**Your task**
Within the data that follows, set down exactly the lines from the one containing "no term had." through the one containing "maximum behind it.", both ends included.

**Available data**
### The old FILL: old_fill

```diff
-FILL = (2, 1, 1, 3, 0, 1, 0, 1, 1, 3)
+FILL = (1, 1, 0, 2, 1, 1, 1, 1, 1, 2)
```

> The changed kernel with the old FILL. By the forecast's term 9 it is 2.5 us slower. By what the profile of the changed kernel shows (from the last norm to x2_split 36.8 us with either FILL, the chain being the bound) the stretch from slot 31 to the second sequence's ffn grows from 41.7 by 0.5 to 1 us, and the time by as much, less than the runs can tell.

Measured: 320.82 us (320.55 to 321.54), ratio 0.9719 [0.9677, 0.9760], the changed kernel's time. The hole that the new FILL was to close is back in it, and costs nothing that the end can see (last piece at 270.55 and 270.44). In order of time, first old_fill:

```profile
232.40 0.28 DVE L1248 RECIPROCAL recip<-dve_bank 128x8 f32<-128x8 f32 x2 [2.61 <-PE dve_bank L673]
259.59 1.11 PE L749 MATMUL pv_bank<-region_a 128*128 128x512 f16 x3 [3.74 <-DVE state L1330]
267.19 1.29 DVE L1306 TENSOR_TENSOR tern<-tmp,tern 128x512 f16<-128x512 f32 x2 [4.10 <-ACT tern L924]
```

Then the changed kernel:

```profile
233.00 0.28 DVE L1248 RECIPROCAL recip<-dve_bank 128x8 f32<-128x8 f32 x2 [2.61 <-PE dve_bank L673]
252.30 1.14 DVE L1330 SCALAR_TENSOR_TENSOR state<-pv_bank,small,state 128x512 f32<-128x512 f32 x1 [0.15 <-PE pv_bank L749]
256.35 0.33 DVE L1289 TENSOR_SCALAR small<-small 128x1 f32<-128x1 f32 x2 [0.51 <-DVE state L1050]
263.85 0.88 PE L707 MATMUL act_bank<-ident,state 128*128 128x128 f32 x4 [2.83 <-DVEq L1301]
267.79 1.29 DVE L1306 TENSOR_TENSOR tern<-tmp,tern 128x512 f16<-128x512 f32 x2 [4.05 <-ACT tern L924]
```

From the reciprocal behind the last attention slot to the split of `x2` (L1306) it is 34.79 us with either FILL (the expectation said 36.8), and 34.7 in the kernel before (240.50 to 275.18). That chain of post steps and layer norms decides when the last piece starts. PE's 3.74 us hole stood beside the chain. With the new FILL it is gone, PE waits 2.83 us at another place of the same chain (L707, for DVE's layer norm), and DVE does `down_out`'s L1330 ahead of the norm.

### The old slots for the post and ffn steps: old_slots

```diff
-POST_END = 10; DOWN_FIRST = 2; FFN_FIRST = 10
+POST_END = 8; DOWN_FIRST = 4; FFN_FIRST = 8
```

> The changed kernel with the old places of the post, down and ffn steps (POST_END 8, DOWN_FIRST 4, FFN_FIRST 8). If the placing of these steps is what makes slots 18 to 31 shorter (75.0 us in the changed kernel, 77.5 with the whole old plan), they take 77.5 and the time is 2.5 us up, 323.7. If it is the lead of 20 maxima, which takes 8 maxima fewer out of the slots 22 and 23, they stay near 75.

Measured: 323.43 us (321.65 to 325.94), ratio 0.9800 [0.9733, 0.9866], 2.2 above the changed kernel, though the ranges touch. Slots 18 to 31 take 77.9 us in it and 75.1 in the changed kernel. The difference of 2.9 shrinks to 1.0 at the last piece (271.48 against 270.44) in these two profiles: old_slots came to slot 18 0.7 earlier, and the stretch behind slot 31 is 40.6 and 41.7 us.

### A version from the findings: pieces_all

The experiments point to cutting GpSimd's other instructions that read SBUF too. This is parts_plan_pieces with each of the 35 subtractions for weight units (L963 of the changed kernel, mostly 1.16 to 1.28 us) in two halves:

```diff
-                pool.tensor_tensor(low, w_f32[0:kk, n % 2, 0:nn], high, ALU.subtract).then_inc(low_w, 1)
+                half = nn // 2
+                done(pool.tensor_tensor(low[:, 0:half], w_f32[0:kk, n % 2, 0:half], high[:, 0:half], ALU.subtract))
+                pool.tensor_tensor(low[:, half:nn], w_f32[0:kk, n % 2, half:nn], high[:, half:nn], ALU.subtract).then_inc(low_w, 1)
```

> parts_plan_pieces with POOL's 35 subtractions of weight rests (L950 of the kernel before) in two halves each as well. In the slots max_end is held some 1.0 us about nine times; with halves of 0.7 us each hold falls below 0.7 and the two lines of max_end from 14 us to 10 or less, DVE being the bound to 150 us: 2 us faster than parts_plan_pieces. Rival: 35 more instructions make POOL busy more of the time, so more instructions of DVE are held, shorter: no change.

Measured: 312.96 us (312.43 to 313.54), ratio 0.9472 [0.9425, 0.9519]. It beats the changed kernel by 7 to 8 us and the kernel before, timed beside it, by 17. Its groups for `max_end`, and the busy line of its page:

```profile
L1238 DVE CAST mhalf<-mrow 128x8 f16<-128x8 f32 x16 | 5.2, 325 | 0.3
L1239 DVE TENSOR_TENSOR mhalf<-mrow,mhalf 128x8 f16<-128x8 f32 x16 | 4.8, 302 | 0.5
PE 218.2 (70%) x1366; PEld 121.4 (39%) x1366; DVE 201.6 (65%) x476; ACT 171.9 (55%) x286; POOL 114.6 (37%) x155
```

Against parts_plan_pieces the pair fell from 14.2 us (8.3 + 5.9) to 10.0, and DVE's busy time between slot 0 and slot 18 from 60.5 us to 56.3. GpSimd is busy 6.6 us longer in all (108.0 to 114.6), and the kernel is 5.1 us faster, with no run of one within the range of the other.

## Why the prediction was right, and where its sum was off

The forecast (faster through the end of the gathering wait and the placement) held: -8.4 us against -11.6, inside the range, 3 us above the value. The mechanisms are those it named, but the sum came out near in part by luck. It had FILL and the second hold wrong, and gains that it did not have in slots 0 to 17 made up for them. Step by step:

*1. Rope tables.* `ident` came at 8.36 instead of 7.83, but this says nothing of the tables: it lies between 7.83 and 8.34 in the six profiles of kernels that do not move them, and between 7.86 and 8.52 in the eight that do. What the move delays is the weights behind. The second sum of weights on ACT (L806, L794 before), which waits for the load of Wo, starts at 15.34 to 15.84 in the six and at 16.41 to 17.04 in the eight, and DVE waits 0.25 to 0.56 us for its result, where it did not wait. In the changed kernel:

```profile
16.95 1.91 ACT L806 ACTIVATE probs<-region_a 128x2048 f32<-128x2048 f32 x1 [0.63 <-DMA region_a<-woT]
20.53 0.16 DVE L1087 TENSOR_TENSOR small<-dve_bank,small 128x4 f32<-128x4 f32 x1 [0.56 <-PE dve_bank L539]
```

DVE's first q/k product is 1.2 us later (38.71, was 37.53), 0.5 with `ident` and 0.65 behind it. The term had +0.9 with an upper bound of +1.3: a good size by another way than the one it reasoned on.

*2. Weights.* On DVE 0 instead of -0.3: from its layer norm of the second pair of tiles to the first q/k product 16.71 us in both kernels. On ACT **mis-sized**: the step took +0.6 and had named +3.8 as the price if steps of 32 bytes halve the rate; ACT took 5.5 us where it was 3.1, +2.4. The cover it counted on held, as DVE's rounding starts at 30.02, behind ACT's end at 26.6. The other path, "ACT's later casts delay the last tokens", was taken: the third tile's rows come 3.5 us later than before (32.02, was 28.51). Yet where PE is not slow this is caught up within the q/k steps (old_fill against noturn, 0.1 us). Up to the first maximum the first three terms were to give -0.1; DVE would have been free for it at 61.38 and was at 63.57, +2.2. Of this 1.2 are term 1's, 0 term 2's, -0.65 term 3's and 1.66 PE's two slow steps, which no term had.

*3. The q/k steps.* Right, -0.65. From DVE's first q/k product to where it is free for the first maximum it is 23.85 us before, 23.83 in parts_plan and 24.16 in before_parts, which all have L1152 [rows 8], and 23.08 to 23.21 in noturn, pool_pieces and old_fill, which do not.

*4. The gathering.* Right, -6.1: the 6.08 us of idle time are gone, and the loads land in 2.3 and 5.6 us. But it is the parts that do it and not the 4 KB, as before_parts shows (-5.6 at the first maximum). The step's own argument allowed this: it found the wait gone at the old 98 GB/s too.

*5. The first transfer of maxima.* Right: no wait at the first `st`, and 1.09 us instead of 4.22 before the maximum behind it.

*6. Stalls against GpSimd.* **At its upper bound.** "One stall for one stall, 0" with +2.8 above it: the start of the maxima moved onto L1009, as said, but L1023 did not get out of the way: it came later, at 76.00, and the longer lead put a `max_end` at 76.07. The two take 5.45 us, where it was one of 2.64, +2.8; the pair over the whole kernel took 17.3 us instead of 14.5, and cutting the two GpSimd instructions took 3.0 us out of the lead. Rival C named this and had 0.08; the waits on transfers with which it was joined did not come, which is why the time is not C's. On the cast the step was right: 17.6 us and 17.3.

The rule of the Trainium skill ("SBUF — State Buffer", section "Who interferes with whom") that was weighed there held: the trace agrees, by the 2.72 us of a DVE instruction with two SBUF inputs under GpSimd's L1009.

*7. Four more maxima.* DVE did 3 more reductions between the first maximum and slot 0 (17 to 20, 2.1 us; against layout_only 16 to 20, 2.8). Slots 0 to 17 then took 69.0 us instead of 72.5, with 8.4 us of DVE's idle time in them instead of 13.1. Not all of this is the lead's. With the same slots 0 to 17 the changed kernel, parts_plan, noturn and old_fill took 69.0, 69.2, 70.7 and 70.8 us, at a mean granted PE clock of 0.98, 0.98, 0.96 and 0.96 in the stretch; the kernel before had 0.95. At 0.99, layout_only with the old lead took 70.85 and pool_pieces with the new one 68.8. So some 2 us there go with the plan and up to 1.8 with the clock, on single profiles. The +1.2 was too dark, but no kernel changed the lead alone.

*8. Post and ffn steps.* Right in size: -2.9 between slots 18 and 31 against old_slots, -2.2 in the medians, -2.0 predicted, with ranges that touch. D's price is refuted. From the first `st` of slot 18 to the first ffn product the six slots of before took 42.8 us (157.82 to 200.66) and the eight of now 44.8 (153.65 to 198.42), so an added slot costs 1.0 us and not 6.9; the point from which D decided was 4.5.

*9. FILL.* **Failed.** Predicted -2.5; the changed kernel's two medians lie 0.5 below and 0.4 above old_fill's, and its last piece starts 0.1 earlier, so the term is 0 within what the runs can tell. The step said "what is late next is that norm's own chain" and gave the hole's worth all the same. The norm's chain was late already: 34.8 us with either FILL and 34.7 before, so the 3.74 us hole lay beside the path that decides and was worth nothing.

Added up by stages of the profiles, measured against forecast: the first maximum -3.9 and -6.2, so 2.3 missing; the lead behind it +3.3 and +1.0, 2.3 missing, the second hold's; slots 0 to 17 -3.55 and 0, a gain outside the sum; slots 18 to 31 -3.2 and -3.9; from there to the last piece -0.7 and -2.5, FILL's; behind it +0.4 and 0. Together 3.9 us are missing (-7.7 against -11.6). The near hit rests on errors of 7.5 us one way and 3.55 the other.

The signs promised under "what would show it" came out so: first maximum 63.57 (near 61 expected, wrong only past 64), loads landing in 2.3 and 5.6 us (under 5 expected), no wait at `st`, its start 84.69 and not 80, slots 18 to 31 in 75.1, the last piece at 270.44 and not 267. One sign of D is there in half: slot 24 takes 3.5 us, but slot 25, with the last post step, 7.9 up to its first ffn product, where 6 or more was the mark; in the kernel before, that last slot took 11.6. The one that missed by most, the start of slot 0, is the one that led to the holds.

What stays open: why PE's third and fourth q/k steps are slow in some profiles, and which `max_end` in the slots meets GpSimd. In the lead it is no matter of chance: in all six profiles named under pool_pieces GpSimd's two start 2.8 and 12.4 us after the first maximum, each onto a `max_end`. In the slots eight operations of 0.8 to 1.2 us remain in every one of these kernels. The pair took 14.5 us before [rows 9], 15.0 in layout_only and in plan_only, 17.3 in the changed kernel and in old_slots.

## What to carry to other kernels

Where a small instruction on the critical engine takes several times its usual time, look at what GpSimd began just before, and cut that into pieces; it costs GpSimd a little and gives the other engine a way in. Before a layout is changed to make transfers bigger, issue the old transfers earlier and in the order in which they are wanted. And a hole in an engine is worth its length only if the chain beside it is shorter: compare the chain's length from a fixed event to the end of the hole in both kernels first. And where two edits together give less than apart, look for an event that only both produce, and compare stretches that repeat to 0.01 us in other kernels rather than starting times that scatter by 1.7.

**Exercise solution**
*2. Weights.* On DVE 0 instead of -0.3: from its layer norm of the second pair of tiles to the first q/k product 16.71 us in both kernels. On ACT **mis-sized**: the step took +0.6 and had named +3.8 as the price if steps of 32 bytes halve the rate; ACT took 5.5 us where it was 3.1, +2.4. The cover it counted on held, as DVE's rounding starts at 30.02, behind ACT's end at 26.6. The other path, "ACT's later casts delay the last tokens", was taken: the third tile's rows come 3.5 us later than before (32.02, was 28.51). Yet where PE is not slow this is caught up within the q/k steps (old_fill against noturn, 0.1 us). Up to the first maximum the first three terms were to give -0.1; DVE would have been free for it at 61.38 and was at 63.57, +2.2. Of this 1.2 are term 1's, 0 term 2's, -0.65 term 3's and 1.66 PE's two slow steps, which no term had.

*3. The q/k steps.* Right, -0.65. From DVE's first q/k product to where it is free for the first maximum it is 23.85 us before, 23.83 in parts_plan and 24.16 in before_parts, which all have L1152 [rows 8], and 23.08 to 23.21 in noturn, pool_pieces and old_fill, which do not.

*4. The gathering.* Right, -6.1: the 6.08 us of idle time are gone, and the loads land in 2.3 and 5.6 us. But it is the parts that do it and not the 4 KB, as before_parts shows (-5.6 at the first maximum). The step's own argument allowed this: it found the wait gone at the old 98 GB/s too.

*5. The first transfer of maxima.* Right: no wait at the first `st`, and 1.09 us instead of 4.22 before the maximum behind it.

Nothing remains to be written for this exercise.